B. Performance of Ranking Methods

• scGPT Dominance: The scGPT latent similarity approach achieved the highest performance in positive-control enrichment (AUC = 0.79), outperforming all other methods.
• Comparison:
  • scGPT (0.79) > Raw Counts (0.73) > ChatGPT (0.70) > DE (Inflammatory) (0.69).
  • STATE and SCimilarity performed poorly in this specific task, indicating that not all foundation models generalize equally well to this phenotype reversion task.
  • Surprisingly, the simple Raw Counts embedding outperformed STATE and SCimilarity, suggesting that for this specific task, the complexity of some scFMs did not yield better representations than raw data.
• ChatGPT: Performed well (AUC 0.70) despite having no access to the data, confirming that human literature knowledge aligns with the biological reality of the dataset. However, it was outperformed by data-driven scGPT.

C. Pathway Recovery

• scGPT recovered 100% of the relevant pre-defined pathways in its top 30–100 targets.
• Unlike the DE approach, which relies on pre-selected pathways, scGPT identified relevant pathways (e.g., TNF signaling, IL-1 signaling) purely through unbiased transcriptomic similarity, without any prior knowledge of these pathways.
• The DE approach yielded few significantly enriched pathways when tested against broad libraries, whereas scGPT yielded biologically sensible pathways directly related to the stimulation.

4. Key Contributions

1. Novel Dataset: Release of a massive, high-quality Perturb-seq dataset (864k cells) with matched basal and inflammatory conditions, serving as a benchmark for zero-shot generalization in ML.
2. Proof-of-Concept for scFMs: Demonstrated that foundation models (specifically scGPT) can perform phenotypic reversion target nomination in a zero-shot setting, outperforming classical DE analysis and even human-knowledge-based LLMs.
3. Methodological Insight: Showed that latent similarity is a robust, model-agnostic framework for target triaging that does not rely on the biases of curated pathway annotations.
4. State-Dependency Validation: Provided empirical evidence that disease-relevant stimulation (IL-1β/TNF-α) is critical for identifying therapeutic targets, as many targets behave differently in basal vs. inflammatory states.
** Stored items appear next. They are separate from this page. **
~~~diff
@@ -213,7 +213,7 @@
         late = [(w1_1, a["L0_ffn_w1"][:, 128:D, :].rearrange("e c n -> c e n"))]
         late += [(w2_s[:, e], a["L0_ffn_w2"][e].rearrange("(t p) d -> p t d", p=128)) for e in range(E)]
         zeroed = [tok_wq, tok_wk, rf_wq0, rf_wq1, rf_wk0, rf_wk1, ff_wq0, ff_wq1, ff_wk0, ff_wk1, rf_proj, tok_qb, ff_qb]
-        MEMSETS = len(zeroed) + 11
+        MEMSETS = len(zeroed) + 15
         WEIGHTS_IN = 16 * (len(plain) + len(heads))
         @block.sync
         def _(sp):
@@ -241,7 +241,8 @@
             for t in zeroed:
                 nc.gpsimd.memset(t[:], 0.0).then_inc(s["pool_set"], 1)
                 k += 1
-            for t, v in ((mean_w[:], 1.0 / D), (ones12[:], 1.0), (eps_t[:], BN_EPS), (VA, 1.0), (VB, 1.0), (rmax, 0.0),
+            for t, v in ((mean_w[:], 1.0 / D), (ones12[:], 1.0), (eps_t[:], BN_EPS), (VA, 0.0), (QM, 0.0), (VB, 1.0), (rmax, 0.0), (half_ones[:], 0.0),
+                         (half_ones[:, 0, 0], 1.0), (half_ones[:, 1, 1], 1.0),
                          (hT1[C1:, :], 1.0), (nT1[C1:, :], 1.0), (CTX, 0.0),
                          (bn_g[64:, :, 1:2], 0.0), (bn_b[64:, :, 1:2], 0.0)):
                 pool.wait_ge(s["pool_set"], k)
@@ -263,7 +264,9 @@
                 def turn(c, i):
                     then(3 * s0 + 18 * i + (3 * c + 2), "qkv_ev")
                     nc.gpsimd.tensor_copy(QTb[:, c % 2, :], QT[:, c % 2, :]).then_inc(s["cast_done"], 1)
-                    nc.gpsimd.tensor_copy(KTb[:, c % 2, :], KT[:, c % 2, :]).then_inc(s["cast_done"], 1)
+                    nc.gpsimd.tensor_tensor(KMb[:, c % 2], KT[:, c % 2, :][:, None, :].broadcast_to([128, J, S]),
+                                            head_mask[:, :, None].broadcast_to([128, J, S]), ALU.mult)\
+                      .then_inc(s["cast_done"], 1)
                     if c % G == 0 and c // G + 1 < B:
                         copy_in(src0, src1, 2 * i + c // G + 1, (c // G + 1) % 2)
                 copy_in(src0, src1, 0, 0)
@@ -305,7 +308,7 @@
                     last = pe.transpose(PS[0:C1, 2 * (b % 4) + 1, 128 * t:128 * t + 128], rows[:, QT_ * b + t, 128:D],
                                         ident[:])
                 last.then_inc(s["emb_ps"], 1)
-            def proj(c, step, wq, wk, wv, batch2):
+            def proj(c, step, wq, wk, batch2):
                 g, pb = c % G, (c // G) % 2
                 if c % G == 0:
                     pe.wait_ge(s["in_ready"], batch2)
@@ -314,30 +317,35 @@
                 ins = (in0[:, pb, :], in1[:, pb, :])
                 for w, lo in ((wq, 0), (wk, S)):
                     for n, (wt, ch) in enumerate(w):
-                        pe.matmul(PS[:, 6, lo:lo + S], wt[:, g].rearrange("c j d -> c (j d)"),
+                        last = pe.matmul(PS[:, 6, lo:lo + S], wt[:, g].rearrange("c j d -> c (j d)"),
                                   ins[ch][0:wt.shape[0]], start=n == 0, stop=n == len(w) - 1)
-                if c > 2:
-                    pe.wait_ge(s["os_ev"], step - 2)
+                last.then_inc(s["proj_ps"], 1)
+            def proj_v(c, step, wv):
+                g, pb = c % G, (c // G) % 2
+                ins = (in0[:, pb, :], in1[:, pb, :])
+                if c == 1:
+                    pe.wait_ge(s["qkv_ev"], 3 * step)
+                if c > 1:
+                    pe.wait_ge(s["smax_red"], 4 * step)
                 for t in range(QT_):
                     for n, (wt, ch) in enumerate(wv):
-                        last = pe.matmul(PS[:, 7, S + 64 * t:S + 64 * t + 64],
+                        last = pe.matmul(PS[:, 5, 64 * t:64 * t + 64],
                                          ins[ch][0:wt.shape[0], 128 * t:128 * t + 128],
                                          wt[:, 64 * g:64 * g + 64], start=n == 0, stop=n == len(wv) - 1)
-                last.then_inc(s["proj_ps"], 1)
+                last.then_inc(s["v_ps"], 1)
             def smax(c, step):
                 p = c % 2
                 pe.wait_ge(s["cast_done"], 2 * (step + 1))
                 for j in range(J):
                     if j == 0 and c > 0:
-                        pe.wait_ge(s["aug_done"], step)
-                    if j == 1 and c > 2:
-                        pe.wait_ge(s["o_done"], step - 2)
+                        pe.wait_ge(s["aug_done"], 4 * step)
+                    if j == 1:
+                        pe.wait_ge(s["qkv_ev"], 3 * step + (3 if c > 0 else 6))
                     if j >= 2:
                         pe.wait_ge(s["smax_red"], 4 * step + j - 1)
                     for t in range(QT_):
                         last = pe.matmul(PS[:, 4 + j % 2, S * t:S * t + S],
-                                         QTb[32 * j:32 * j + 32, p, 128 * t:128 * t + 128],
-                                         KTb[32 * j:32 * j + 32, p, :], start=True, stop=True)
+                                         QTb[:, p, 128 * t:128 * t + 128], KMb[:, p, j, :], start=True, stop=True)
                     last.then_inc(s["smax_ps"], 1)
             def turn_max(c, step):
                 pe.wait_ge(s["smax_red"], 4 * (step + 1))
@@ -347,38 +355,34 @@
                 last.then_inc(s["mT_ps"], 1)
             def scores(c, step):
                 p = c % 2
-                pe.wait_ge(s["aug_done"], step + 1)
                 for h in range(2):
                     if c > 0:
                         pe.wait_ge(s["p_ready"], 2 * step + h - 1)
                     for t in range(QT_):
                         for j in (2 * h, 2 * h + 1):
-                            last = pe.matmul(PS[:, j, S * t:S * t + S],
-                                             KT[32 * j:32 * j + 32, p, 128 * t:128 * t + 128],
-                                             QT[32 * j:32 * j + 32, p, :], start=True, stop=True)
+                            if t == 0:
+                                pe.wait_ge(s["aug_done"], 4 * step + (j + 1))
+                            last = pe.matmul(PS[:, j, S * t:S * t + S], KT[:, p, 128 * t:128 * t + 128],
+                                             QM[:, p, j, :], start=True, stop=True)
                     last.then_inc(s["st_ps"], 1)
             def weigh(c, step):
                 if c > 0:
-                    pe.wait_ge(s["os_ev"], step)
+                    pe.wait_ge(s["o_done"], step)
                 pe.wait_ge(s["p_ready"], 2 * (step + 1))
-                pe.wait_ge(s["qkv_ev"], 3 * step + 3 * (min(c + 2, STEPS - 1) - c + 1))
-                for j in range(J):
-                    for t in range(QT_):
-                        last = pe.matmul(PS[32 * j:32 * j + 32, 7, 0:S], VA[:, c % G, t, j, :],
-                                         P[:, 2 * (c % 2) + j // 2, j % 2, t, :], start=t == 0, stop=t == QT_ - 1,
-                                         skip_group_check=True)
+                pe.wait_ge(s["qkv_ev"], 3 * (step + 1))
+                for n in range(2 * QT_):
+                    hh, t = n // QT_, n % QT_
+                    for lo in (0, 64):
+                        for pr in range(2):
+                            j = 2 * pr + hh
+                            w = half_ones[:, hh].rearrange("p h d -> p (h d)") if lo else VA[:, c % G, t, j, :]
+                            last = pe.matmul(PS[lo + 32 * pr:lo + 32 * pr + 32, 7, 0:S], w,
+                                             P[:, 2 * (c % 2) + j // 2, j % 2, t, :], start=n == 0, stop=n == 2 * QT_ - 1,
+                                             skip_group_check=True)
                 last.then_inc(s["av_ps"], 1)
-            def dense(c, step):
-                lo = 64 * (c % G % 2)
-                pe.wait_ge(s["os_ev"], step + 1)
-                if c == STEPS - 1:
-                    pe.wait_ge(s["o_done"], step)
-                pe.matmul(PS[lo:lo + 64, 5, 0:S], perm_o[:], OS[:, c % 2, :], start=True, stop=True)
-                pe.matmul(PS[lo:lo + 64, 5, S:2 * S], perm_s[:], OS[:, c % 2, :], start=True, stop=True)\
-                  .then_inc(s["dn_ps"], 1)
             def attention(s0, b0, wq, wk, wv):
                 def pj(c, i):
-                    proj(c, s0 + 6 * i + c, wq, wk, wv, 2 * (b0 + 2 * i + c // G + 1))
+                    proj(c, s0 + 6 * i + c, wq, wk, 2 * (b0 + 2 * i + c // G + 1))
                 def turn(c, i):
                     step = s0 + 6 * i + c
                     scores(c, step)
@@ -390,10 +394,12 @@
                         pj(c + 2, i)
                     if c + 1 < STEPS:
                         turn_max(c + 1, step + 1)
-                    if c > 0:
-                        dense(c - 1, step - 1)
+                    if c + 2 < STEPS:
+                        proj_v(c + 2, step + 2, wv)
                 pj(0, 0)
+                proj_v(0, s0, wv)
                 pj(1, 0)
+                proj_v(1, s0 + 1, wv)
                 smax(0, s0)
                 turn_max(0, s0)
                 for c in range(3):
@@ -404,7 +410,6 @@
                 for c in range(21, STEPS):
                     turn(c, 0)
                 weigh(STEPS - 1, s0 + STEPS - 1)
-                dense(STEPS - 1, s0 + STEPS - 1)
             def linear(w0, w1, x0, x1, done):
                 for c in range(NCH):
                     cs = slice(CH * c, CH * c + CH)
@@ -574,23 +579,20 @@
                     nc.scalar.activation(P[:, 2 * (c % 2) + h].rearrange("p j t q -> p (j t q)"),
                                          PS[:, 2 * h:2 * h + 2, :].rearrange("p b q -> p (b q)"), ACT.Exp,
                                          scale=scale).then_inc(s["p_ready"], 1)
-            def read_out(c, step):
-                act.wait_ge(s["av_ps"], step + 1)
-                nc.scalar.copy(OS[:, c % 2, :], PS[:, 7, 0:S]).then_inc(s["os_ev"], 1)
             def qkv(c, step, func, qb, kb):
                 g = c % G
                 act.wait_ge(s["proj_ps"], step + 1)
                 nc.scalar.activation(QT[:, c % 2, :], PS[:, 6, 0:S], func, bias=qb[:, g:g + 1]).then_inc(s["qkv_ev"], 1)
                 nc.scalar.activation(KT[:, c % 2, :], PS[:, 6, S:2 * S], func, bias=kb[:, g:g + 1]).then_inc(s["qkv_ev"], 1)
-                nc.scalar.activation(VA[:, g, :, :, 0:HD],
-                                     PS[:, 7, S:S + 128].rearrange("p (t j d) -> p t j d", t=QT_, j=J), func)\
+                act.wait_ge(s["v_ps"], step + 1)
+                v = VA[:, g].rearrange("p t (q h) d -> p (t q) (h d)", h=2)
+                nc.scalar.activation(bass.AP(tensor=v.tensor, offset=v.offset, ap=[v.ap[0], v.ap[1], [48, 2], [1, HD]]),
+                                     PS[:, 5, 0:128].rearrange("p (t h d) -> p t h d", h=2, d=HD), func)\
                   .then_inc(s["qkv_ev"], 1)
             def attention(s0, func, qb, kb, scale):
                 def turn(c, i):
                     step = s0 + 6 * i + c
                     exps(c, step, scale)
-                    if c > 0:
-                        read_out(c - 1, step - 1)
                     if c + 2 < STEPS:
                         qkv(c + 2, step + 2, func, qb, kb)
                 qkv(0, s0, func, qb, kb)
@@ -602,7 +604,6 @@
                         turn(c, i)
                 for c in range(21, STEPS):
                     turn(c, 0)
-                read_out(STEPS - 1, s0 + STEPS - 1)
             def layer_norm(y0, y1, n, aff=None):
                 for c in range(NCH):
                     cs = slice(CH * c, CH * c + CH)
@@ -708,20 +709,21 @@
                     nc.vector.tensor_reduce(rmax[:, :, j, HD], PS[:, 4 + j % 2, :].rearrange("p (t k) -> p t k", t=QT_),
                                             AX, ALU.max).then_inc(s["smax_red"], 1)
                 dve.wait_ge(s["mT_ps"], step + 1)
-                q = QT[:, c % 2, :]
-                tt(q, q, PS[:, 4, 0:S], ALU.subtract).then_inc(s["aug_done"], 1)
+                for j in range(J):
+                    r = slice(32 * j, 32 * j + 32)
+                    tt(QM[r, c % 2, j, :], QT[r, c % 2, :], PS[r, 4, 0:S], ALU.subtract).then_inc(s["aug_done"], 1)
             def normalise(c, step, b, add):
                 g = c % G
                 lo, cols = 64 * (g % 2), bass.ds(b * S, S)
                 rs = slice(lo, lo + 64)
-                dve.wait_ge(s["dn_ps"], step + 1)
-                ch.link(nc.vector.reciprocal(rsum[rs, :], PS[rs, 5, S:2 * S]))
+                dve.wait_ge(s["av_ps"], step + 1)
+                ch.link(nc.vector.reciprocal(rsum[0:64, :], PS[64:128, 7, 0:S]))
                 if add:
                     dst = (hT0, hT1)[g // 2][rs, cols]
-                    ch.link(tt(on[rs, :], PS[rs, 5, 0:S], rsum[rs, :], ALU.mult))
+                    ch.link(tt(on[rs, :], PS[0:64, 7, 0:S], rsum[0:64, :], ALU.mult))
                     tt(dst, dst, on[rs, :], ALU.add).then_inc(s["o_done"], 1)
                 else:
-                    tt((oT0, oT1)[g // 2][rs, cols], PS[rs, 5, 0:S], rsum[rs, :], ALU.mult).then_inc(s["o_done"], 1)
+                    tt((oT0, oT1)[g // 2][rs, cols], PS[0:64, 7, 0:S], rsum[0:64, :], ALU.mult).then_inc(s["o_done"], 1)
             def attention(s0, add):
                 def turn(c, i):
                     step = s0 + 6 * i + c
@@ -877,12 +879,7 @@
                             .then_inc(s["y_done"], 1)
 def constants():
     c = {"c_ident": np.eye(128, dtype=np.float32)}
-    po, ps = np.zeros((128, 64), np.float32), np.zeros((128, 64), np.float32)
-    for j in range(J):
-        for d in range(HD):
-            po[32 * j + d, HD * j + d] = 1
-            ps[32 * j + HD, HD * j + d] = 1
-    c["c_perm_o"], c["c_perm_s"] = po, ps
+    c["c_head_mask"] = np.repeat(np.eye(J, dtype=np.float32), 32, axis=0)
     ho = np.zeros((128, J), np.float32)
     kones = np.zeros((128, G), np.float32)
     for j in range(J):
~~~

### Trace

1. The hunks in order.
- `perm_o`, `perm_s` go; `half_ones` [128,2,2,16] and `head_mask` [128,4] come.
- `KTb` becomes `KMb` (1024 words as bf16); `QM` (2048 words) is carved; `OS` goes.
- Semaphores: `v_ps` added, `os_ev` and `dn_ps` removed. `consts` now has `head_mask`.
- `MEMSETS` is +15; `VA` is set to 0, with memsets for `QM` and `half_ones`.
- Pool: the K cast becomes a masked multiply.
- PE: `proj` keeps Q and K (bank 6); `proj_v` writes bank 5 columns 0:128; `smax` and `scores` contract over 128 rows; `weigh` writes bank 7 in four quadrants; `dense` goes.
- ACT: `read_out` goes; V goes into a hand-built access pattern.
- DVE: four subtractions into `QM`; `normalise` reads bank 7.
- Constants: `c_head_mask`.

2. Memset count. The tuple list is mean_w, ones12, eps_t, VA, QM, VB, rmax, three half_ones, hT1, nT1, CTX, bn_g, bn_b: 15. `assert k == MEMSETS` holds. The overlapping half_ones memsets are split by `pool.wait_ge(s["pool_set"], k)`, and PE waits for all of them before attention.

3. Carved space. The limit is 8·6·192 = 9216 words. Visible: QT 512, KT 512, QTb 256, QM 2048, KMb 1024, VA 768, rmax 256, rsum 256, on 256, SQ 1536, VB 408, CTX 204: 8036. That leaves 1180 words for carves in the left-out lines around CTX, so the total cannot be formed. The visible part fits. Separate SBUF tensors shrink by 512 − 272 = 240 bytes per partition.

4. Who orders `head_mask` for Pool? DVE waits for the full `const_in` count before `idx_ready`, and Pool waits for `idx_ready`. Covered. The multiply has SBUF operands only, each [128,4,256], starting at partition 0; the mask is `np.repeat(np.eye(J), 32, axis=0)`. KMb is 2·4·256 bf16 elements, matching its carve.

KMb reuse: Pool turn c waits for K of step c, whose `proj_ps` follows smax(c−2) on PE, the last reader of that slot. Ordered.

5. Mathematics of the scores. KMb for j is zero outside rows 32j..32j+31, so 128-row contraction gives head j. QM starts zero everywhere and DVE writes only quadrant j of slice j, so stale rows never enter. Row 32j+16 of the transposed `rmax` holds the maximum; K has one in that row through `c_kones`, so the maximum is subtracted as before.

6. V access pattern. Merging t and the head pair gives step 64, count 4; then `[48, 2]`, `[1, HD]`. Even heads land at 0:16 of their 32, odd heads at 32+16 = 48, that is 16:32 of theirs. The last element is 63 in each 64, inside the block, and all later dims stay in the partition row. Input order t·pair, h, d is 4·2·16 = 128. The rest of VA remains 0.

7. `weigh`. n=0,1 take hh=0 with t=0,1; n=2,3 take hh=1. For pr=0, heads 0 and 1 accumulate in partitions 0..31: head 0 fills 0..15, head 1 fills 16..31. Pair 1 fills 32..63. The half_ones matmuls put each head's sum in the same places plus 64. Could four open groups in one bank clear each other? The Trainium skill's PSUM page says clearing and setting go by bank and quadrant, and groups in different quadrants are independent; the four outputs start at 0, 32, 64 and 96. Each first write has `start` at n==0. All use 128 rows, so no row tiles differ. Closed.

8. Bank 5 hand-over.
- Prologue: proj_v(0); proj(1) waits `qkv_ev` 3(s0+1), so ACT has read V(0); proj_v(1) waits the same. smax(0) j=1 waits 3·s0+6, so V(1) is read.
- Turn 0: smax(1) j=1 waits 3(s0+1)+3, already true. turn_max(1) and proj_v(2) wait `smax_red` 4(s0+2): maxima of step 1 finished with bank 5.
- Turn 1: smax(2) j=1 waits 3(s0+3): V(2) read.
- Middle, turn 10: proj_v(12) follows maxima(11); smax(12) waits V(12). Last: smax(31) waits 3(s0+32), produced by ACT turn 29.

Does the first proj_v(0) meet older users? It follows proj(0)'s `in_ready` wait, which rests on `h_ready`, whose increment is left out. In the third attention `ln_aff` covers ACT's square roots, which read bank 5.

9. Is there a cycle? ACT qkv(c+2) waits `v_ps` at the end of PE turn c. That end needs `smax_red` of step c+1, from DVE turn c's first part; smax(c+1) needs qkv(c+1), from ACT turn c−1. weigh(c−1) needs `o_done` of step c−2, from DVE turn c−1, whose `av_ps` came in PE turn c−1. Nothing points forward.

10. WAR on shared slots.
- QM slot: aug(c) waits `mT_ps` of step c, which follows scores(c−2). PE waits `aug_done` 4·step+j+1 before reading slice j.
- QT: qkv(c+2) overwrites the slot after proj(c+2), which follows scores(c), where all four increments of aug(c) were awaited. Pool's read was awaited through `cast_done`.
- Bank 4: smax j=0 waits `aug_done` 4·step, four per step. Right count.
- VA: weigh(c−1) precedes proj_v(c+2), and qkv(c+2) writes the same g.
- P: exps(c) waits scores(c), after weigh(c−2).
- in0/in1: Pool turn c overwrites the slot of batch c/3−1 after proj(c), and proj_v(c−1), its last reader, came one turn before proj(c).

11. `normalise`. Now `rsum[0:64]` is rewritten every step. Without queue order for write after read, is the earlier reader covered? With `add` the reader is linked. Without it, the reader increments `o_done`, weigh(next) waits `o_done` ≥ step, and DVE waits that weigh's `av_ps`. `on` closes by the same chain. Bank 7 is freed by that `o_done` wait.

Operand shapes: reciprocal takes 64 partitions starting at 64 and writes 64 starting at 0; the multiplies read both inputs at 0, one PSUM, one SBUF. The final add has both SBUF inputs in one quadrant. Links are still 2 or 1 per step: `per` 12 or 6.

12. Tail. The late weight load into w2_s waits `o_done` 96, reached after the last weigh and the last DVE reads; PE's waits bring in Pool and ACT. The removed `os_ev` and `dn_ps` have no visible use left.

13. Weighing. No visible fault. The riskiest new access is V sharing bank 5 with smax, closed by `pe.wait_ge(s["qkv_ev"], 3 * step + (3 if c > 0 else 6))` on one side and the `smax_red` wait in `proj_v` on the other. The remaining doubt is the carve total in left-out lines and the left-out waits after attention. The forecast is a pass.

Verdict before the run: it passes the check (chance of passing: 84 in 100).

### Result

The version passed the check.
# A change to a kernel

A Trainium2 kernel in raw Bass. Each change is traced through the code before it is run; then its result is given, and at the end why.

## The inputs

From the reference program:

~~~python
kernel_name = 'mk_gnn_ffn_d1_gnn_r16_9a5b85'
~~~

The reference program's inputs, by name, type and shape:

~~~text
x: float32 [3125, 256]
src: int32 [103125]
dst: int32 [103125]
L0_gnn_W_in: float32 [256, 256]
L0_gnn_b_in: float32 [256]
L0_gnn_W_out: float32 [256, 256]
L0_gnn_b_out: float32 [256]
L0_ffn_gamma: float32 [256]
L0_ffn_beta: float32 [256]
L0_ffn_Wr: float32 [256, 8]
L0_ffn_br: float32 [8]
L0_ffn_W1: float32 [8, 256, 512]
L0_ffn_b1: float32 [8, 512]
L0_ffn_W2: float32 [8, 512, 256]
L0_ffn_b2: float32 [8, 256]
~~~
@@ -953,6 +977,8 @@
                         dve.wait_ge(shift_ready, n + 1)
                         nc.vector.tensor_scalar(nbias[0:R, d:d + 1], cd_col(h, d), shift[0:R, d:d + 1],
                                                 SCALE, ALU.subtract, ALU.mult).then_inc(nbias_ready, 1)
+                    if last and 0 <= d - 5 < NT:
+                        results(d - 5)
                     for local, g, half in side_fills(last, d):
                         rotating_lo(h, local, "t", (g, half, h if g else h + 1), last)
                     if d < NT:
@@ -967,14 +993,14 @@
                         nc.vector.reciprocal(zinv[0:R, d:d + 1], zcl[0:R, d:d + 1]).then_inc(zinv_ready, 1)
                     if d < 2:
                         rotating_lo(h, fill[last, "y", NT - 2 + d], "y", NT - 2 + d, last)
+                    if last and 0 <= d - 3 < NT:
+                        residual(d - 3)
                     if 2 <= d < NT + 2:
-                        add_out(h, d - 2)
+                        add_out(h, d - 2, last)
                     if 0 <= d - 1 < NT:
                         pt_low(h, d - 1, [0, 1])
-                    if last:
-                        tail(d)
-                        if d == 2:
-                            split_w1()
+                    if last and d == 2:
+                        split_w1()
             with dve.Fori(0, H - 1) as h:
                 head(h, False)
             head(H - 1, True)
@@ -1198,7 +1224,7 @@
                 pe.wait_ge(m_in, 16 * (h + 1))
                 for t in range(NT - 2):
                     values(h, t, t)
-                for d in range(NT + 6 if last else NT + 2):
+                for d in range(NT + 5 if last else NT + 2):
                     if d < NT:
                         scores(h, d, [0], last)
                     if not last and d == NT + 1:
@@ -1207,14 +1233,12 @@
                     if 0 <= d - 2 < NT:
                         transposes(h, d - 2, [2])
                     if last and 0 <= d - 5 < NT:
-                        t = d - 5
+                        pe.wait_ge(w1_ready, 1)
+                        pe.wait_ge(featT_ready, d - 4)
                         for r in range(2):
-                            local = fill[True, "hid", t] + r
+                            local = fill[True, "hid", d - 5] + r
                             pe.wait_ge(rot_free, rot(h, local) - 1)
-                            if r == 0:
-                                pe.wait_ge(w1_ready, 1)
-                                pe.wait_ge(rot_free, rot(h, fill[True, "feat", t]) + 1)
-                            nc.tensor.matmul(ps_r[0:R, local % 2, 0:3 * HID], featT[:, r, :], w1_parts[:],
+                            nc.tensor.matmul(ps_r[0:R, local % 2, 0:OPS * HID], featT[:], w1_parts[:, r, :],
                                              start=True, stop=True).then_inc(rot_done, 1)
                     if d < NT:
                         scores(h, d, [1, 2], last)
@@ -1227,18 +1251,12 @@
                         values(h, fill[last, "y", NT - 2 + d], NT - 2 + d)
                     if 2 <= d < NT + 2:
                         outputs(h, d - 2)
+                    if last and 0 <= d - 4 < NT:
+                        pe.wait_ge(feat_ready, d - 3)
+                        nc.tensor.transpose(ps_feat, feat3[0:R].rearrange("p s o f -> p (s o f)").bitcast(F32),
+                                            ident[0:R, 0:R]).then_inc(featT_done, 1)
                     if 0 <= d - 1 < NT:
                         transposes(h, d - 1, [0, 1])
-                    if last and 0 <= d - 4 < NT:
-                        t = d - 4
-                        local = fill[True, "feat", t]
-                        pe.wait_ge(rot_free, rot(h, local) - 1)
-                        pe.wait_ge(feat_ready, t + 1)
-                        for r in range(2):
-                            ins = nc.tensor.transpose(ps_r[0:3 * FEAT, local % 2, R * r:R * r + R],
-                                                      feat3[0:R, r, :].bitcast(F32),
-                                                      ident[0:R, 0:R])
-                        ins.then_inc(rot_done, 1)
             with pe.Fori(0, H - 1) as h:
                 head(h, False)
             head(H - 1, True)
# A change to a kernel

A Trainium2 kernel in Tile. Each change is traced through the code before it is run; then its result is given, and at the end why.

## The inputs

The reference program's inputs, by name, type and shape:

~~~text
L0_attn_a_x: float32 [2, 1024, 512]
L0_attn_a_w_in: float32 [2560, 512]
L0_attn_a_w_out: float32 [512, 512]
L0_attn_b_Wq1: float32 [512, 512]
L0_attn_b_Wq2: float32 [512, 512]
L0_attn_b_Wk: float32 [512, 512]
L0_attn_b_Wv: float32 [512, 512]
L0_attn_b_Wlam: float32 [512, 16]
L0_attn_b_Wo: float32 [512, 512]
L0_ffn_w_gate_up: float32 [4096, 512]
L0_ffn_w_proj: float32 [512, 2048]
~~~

5. Significance and Limitations

Significance

• Accelerated Discovery: This approach offers a scalable, data-driven pipeline for early target discovery that reduces reliance on manual pathway curation and human bias.
• Novelty: By identifying targets based solely on transcriptomic similarity to a healthy state, the method can surface novel candidates that might be missed by traditional methods focused on known pathways.
• Community Resource: The release of the dataset and code facilitates further research into "virtual cells" and the development of next-generation foundation models.

Limitations

• Validation: The study relies on enrichment of known targets (positive controls) rather than in vitro or in vivo functional validation of the top-ranked novel targets.
• Druggability: The study prioritizes targets based on phenotype reversion but does not account for druggability, toxicity, or pleiotropic effects, which are critical for clinical progression.
• Model Bias: While scFMs reduce human pathway bias, they are trained on existing data and may inherit biases from their training sets.
• Sample Size: The positive control set (6 genes) is small, limiting the statistical power of the enrichment analysis.

Conclusion

The paper successfully demonstrates that foundation models (scFMs) can be effectively leveraged to prioritize genetic targets for reversing cellular inflammation. The latent similarity approach using scGPT proved superior to traditional differential expression analysis and even outperformed an LLM relying on human literature, validating the potential of data-driven, model-agnostic frameworks in early drug discovery. The authors emphasize that combining disease-relevant stimulation with advanced representation learning is key to uncovering state-dependent therapeutic targets.